ODM leader Raila Odinga is championing Parliament to raise the debt cap beyond the Ksh9 trillion mark.
This would allow President Uhuru Kenyatta to revive the economy, support women and youth through a stimulus program, and successfully vaccinate the entire nation.
The former Prime Minister supported Uhuru’s calls to borrow funds while speaking in Mombasa County, on Wednesday, July 21.

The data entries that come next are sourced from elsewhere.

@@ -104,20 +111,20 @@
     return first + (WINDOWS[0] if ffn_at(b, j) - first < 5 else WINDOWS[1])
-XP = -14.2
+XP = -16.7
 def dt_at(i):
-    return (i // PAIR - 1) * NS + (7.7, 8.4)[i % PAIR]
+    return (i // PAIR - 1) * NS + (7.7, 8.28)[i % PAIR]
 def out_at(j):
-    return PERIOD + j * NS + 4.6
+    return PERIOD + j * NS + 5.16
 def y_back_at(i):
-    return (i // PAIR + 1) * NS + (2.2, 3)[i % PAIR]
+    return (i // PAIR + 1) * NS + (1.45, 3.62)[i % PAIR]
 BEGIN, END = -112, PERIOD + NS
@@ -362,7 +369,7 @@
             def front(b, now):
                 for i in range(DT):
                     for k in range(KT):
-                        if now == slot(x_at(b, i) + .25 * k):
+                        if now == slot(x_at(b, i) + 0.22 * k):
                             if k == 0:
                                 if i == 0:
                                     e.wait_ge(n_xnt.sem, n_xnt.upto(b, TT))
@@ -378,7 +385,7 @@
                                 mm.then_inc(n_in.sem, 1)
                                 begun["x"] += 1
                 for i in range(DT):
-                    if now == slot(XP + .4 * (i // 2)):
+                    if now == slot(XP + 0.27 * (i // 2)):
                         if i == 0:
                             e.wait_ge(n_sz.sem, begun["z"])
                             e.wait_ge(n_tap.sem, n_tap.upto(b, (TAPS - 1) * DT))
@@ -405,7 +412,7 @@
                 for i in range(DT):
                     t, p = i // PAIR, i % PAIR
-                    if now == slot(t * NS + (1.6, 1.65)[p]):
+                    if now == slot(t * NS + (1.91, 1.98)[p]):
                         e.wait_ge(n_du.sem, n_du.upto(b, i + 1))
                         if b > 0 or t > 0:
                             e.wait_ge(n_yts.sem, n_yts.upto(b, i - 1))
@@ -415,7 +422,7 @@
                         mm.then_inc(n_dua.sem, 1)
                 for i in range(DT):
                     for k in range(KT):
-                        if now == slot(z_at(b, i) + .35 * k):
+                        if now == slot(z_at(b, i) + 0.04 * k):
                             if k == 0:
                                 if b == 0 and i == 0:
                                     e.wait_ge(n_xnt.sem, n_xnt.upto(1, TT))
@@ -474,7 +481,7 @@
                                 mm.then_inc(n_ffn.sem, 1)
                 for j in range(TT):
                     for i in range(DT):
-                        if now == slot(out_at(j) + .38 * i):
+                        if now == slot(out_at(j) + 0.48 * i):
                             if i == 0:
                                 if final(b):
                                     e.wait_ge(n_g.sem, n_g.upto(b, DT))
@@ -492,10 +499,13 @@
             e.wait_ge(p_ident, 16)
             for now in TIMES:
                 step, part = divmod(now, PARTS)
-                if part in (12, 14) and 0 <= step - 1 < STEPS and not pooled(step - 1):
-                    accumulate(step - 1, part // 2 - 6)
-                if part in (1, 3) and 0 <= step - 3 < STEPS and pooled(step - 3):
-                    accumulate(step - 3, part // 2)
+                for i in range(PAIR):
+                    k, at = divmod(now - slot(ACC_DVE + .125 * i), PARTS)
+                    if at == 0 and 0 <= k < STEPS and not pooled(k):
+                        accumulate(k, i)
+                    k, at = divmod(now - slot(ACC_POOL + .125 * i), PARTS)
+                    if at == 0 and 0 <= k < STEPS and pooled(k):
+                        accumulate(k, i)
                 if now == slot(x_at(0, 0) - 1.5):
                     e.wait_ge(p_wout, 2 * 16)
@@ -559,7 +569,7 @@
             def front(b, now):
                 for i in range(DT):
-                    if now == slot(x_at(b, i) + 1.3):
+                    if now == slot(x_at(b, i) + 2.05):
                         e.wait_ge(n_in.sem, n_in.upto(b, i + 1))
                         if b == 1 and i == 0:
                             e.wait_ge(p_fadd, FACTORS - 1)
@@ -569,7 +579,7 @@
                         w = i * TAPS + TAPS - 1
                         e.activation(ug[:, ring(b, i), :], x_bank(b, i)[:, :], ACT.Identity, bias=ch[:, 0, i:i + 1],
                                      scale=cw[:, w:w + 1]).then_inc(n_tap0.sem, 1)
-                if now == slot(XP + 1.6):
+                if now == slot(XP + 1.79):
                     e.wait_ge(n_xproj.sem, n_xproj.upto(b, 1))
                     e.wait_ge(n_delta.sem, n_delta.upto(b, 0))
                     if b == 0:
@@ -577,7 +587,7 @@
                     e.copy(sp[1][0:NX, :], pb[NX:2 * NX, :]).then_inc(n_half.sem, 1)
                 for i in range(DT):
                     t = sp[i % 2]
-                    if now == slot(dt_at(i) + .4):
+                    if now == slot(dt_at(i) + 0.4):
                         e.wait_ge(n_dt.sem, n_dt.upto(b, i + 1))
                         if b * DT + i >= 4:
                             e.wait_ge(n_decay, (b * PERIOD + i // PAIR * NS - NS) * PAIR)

“The Covid-19 pandemic has subjected us to numerous challenges. Some of these are economic deterioration, loss of jobs, and hunger. I advise my brother Uhuru to copy US President Joe Biden and unveil a stimulus program that will benefit the citizens.
“We should vaccinate a huge population and open the economy like in the UK. In Kenya, we have vaccinated nearly 1 million individuals only. No matter how expensive purchasing the drugs would cost, if we have to borrow, let us do so. Parliament should also raise the debt cap so that money can be given to the mama mboga and youth too,” Raila advocated.
He added that Uhuru should also upgrade the Kazi Mtaani to support the youth and inject more funding into the economy. Raila stated that the aforementioned measures would revive the economy. This is the bottoms-up approach Raila unveiled in his 15-point blueprint for the 2022 General Elections.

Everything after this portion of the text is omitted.